3.13: Energy in Chemical Reactions

  • Page ID
    17187
  • Chaîne_DSC03029.JPG

    Figure 1

    Slow Burn

    These old iron chains give off a small amount of heat as they rust. The rusting of iron is a chemical process. It occurs when iron and oxygen go through a chemical reaction similar to burning, or combustion. The chemical reaction that occurs when something burns obviously gives off energy. You can feel the heat, and you may be able to see the light of flames. The rusting of iron is a much slower process, but it still gives off energy. It's just that it releases energy so slowly you can't detect a change in temperature.

    What Is a Chemical Reaction?

    chemical reaction is a process that changes some chemical substances into others. A substance that starts a chemical reaction is called a reactant, and a substance that forms as a result of a chemical reaction is called a product. During the reaction, the reactants are used up to create the products.

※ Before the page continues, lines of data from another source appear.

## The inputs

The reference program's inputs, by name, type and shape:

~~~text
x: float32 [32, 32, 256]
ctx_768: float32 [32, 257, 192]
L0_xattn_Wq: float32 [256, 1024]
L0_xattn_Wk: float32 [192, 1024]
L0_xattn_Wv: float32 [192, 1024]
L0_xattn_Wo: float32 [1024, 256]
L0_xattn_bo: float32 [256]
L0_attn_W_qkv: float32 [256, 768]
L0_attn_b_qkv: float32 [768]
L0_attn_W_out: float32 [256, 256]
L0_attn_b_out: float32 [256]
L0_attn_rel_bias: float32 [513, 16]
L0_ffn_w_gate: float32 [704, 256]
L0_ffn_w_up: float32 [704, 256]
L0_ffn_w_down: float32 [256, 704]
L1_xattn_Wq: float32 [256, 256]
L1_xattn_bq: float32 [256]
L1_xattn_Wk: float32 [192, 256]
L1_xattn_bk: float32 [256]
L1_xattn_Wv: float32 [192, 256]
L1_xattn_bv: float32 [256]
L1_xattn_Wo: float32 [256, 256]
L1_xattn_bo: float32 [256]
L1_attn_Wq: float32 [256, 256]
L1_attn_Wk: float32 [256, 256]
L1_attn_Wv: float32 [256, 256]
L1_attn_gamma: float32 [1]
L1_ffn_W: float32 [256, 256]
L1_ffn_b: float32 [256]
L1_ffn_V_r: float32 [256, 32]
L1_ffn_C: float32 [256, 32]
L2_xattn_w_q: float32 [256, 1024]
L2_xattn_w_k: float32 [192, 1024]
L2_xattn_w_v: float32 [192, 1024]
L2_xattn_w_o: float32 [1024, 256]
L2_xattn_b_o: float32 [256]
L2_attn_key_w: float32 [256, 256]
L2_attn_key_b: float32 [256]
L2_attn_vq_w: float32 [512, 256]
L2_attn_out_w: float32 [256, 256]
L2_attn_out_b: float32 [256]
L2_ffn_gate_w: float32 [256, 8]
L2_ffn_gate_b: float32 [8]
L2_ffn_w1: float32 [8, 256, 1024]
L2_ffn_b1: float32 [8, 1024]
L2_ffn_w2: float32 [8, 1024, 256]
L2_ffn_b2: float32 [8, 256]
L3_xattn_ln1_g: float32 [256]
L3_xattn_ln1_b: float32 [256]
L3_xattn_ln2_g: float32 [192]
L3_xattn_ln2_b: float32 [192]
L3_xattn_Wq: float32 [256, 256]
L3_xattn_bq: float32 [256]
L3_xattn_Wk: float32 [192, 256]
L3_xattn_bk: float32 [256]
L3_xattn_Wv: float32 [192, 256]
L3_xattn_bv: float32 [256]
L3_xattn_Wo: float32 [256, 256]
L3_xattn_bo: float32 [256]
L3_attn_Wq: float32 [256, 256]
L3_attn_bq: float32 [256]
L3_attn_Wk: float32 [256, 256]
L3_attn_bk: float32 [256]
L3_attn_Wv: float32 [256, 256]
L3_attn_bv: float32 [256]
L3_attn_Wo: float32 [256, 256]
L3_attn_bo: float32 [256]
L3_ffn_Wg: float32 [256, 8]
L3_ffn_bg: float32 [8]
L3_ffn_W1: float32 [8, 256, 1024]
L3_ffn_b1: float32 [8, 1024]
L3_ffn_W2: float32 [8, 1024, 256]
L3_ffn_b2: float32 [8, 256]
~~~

    Another example of a chemical reaction is the burning of methane gas, shown in the picture below. In this chemical reaction, the reactants are methane (CH4) and oxygen (O2), and the products are carbon dioxide (CO2) and water (H2O). As this example shows, a chemical reaction involves the breaking and forming of chemical bonds. Chemical bonds are forces that hold together the atoms of a molecule. Bonds occur when atoms share electrons. When methane burns, for example, bonds break within the methane and oxygen molecules, and new bonds form in the molecules of carbon dioxide and water. 

     

    methane burning

    Figure 2

    Flames from methane burning

     

    Chemical Equations

    Chemical reactions can be represented by chemical equations. A chemical equation is a symbolic way of showing what happens during a chemical reaction. For example, the burning of methane can be represented by the chemical equation:

    \[\mathrm{CH_4 + 2O_2 \rightarrow CO_2 + 2 H_2O}\]

    The arrow in a chemical equation separates the reactants from the products and shows the direction in which the reaction proceeds. If the reaction could occur in the opposite direction as well, two arrows pointing in opposite directions would be used. The number 2 in front of O2 and H2O shows that two oxygen molecules and two water molecules are involved in the reaction. If just one molecule is involved, no number is placed in front of the chemical symbol.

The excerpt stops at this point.